Por la naturaleza de las funciones que cumplen los organismos de inteligencia y contrainteligencia sus documentos, información y elementos técnicos estarán amparados por la reserva legal por un término máximo de treinta (30) años contados a partir de la recolección de la información y tendrán carácter de información reservada.
Excepcionalmente y en casos específicos, por recomendación de cualquier organismo que lleve a cabo actividades de inteligencia y contrainteligencia, el Presidente de la República podrá acoger la recomendación de extender la reserva por quince (15) años más, cuando su difusión suponga una amenaza grave interna o externa contra la seguridad o la defensa nacional, se trate de información que ponga en riesgo las relaciones internacionales, esté relacionada con grupos armados al margen de la ley, o atente contra la integridad personal de los agentes o las fuentes.
El Presidente de la República podrá autorizar en cualquier momento, antes del cumplimiento del término de la reserva, la desclasificación total o parcial de los documentos cuando considere que el levantamiento de la reserva contribuirá al interés general y no constituirá una amenaza contra la vigencia del régimen democrático, la seguridad, o defensa nacional, ni la integridad de los medios, métodos y fuentes.
El organismo de inteligencia que decida ampararse en la reserva para no suministrar una información que tenga este carácter, debe hacerlo por escrito, y por intermedio de su director, quien motivará por escrito la razonabilidad y proporcionalidad de su decisión y la fundará en esta disposición legal.

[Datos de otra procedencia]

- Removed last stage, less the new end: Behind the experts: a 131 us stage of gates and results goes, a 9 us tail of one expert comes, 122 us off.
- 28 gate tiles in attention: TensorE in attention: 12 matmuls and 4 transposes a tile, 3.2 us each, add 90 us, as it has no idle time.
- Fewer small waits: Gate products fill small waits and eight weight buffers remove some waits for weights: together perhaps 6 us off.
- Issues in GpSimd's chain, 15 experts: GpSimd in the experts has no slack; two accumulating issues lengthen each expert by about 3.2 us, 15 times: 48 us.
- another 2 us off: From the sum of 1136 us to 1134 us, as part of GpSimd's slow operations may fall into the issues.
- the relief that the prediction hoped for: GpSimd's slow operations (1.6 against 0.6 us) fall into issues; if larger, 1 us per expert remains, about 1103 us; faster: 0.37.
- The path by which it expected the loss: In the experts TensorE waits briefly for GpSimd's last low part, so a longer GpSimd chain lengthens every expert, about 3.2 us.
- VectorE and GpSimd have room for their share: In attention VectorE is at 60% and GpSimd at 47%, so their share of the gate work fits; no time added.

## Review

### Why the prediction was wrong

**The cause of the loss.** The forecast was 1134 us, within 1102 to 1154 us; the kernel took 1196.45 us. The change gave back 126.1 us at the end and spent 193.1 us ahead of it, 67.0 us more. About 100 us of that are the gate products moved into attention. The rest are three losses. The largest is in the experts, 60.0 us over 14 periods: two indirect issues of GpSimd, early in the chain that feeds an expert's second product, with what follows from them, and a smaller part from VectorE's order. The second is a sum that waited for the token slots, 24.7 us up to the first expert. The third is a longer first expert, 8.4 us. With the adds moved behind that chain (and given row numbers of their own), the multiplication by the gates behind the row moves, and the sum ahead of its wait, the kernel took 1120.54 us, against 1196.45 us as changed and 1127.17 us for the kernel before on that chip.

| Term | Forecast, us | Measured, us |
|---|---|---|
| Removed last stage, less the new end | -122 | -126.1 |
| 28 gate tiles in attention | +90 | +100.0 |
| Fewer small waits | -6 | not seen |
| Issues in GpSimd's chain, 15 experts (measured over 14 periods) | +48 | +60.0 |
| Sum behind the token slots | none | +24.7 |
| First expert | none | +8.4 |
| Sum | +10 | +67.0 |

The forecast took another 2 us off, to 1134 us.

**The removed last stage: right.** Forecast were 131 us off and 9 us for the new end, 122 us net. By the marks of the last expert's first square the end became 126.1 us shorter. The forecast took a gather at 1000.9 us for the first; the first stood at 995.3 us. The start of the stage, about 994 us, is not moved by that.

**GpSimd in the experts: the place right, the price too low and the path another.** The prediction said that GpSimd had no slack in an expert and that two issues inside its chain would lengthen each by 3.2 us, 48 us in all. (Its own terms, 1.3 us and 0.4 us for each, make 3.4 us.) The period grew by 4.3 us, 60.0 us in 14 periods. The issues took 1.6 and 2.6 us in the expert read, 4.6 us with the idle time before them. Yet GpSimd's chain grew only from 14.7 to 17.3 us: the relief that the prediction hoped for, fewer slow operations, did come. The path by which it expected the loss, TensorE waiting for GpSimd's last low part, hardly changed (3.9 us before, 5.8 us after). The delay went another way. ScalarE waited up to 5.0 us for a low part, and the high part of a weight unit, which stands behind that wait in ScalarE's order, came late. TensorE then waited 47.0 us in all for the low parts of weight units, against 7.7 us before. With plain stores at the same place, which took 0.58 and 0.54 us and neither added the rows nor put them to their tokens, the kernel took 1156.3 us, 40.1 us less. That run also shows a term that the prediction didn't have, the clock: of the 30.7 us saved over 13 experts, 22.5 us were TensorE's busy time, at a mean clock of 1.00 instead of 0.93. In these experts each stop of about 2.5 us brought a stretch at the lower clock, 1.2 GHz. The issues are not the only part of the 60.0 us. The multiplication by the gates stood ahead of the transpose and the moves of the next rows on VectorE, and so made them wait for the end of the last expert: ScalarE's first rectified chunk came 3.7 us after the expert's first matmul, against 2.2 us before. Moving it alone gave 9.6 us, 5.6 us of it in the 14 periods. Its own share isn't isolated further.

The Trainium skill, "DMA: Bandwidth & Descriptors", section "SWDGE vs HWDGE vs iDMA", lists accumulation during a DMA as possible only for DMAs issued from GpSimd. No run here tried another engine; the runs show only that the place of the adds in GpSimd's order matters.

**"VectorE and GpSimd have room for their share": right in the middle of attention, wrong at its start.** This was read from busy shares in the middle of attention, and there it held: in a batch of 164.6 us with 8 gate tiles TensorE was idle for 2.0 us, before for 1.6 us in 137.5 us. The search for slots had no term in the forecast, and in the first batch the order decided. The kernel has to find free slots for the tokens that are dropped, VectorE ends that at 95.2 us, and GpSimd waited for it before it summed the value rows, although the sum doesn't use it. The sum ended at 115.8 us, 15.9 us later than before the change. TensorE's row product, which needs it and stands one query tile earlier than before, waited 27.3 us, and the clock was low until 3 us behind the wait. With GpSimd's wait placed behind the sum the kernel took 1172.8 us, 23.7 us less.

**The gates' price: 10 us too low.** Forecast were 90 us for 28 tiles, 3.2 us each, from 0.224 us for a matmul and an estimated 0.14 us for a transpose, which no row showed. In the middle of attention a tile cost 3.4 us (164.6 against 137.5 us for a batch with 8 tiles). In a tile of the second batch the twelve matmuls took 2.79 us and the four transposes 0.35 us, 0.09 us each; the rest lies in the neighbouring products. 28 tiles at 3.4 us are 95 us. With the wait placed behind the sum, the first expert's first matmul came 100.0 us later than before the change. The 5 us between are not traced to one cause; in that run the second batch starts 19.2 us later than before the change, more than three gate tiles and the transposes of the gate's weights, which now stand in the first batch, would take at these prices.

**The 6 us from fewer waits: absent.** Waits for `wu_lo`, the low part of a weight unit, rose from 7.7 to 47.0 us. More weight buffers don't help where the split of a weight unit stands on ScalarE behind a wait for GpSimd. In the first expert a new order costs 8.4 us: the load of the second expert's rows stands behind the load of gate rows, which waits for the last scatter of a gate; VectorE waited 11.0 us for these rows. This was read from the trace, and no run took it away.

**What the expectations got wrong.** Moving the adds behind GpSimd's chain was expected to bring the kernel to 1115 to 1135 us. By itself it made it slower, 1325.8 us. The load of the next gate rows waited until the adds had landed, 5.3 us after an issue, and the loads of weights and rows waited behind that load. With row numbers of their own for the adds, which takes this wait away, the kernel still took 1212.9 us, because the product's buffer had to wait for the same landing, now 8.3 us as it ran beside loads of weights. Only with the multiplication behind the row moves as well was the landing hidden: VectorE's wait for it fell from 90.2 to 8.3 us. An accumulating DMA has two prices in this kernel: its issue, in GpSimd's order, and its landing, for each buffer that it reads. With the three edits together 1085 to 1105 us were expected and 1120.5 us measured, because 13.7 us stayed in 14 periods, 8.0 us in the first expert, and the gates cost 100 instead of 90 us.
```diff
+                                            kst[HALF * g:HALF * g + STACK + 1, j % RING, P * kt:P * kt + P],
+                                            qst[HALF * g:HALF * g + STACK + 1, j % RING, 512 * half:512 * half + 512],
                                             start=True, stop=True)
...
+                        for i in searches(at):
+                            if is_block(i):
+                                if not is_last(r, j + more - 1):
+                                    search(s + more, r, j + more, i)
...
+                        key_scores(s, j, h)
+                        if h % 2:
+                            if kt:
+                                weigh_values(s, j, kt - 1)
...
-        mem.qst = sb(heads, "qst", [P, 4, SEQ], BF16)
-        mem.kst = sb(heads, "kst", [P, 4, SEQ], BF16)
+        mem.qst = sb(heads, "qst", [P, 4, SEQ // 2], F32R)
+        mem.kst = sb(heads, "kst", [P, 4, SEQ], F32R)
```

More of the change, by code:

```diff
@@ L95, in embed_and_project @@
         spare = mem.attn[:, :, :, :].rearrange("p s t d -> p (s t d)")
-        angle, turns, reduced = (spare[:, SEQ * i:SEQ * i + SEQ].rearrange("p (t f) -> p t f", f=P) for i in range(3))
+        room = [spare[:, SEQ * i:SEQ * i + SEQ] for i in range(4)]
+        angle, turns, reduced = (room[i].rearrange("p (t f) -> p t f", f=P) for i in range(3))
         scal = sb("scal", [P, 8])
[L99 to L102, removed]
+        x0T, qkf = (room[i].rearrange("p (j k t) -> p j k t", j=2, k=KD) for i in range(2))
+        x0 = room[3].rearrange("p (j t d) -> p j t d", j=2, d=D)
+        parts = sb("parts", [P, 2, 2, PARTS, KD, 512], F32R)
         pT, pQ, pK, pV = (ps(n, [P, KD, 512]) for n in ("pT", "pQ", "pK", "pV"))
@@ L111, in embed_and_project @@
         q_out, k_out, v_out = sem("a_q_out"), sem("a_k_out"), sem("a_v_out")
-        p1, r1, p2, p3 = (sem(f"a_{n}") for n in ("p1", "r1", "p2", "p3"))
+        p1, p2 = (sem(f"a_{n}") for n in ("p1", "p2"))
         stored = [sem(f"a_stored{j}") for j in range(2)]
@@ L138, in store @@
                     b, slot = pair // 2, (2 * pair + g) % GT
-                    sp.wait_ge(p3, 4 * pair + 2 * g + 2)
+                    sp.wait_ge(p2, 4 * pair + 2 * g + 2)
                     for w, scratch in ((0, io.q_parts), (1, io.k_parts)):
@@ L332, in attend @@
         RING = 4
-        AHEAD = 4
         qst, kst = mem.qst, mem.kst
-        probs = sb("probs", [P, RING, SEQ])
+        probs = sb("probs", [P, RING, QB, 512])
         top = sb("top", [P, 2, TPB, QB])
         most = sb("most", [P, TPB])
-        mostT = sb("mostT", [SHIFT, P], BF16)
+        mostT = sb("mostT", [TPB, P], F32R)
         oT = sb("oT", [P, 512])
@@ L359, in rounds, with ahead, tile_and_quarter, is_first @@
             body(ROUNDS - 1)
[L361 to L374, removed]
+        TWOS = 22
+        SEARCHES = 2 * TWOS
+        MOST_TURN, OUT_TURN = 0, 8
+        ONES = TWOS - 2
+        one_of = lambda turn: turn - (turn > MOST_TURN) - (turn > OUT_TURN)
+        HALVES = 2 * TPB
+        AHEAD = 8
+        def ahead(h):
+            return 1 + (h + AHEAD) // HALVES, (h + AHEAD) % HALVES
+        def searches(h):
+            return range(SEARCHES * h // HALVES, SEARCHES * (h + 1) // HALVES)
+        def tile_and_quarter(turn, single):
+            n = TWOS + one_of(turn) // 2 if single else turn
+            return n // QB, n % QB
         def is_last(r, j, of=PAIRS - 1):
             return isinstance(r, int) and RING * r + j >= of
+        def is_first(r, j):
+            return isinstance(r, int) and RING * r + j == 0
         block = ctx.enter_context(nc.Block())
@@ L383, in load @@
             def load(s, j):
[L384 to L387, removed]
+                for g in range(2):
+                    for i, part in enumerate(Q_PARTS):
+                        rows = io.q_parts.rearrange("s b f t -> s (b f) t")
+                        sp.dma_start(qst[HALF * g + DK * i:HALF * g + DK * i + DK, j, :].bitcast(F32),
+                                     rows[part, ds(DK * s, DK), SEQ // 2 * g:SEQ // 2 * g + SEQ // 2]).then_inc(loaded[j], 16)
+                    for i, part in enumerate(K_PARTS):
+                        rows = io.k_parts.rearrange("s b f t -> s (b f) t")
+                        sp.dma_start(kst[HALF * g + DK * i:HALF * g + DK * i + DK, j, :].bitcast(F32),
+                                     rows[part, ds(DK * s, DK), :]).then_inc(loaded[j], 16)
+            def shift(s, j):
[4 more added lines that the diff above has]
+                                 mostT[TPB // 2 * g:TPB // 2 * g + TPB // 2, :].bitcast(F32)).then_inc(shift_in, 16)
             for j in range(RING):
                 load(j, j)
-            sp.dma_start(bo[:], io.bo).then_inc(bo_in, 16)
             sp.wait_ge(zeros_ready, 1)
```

En cualquier caso, frente a tales decisiones procederán los recursos y acciones legales y constitucionales del caso.
El servidor público que tenga conocimiento sobre la recolección ilegal de información de inteligencia y contrainteligencia, la pondrá en conocimiento de las autoridades administrativas, penales y disciplinarias a las que haya lugar, sin que ello constituya una violación a la reserva.
El mandato de reserva no vincula a los periodistas ni a los medios de comunicación cuando ejerzan su función periodística de control del poder público, en el marco de la autorregulación periodística y la jurisprudencia constitucional, quienes en cualquier caso estarán obligados a garantizar la reserva respecto de sus fuentes.